Being a Peanut is tiring work. Just look at young Toby here — he’s a growing boy (growing from the belt outwards).
Things got a bit much for the young fella when he accompanied the Peanuts to a rally somewhere in Sydney that we don’t care enough about to properly report on. The Peanuts had their placards, their loud hailers, and their sandals.
They yelled at the population of Sydney and when they were done they maybe went off for a few dozen beers and burgers with extra chips. Nick probably ate sushi.
Of course, Tobes had most likely been out on the pingas the night before, so he was especially tired out. But when the Fellowship of the Peanut got back to Peanut Palace, that’s when it all proved too much for our half-Paki White Supremacist. The poor tyke was tired out after yelling at seagulls about halal food, Moslem refugees, ‘what race is Islam’, and all that stuff from the Peanuts’ repertoire.
He fell asleep, napping on Nick’s garden chair; his manifold chins resting on the airbag of his enormous belly. Toby started to dream. We can only guess at what he was dreaming about — it might have been Nick dressed up in Lederhosen leading the Peanuts in a victorious parade while he stood at his side. He may have been dreaming that Penny Louise had asked him to do her laundry or he might well have been dreaming about one of those yummy curries his mum used to make when he was a boy and they had just arrived in the country from Pakistan.
We guess he probably was dreaming about food after all because once the sandman had finished sprinkling his daylight dust on Tobes’s hefty eyelids, dribble issued forth from his lips, captured by someone on their phone… or maybe on their camera.
Yep, looking at Tobes is a major gross-out at the best of times, but to witness this snoring gorgon dribbling spittle down his flabby chins is enough to kill a person’s appetite for at least 72 hours. Once seen, this image cannot be unseen. There were distressing images doing the rounds after yesterday’s horrendous truck attack in Sweden — victims splattered all over the road in a sprawling pool of nauseous pink paste.
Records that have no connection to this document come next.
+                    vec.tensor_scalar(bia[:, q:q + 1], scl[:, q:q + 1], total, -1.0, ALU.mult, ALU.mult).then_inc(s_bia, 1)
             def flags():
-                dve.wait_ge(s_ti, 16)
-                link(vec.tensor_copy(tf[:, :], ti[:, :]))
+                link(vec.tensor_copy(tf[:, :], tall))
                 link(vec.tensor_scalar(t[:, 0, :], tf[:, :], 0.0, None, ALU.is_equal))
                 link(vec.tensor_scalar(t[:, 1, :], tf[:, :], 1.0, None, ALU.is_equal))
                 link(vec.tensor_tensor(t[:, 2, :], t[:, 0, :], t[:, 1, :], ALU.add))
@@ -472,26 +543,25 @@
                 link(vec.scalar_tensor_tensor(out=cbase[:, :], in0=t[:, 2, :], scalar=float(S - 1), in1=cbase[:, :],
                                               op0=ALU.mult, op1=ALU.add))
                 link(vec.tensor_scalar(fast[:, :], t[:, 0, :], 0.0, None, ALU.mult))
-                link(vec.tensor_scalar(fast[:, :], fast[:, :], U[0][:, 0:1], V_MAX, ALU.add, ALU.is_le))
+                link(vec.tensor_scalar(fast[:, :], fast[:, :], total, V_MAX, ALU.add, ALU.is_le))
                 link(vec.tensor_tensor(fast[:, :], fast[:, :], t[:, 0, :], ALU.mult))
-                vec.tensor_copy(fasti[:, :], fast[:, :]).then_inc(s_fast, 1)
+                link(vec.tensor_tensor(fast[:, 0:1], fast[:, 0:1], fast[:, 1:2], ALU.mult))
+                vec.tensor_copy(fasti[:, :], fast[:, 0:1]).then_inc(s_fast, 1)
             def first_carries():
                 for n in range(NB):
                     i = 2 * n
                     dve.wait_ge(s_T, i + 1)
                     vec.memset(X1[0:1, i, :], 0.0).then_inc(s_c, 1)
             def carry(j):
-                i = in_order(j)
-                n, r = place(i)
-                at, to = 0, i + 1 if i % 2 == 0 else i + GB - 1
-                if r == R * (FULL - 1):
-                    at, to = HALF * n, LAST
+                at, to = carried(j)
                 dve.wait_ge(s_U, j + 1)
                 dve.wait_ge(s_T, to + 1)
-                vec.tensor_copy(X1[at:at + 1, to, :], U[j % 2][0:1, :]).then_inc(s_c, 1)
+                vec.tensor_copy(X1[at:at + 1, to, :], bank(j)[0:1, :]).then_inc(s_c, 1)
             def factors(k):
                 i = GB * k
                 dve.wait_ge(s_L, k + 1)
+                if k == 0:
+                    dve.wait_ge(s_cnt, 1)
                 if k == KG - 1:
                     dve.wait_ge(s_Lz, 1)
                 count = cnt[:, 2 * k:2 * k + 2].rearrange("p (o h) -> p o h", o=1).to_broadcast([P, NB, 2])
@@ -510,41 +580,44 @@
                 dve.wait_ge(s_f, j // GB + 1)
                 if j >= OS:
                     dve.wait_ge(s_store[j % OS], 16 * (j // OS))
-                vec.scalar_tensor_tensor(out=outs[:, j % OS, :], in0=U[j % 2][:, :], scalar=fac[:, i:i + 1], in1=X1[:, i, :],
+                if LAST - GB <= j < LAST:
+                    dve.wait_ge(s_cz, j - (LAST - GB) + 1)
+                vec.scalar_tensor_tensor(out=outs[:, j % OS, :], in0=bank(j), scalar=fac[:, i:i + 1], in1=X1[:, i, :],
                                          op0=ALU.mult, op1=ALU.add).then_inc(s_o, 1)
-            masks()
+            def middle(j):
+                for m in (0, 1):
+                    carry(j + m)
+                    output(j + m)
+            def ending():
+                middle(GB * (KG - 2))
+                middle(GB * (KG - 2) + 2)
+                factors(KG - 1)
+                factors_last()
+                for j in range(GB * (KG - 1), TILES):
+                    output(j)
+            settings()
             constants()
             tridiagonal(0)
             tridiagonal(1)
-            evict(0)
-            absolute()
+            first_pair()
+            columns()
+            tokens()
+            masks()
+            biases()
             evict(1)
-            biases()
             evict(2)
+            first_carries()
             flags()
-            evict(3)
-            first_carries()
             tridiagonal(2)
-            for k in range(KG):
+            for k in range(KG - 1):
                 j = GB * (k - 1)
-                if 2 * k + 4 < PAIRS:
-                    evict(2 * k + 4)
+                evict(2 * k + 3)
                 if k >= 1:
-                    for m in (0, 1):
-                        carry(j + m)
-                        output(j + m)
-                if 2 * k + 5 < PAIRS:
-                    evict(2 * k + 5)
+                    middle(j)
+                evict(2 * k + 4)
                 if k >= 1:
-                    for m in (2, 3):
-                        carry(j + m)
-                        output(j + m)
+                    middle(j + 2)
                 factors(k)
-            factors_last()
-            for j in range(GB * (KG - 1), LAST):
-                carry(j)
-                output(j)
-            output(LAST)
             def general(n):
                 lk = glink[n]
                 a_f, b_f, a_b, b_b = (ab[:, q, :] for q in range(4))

But even that paled next to the sight of toby drooling like a mental patient.
It really isn’t normal behaviour. The average person doesn’t drool in their sleep, only people on heavy psych meds salivate helplessly like that.
We are feeling pretty sick right now, folks, so you will have to let us end this write-up here. There is only one bucket in the UNA Towers’ office, and right now Chris Shortis is heaving uncontrollably into it.
We might even have to call a doctor, but the only one we know is Dr Jim Saleam, and he’s too busy running the Internet to see us now. He’s not a doctor of medicine either.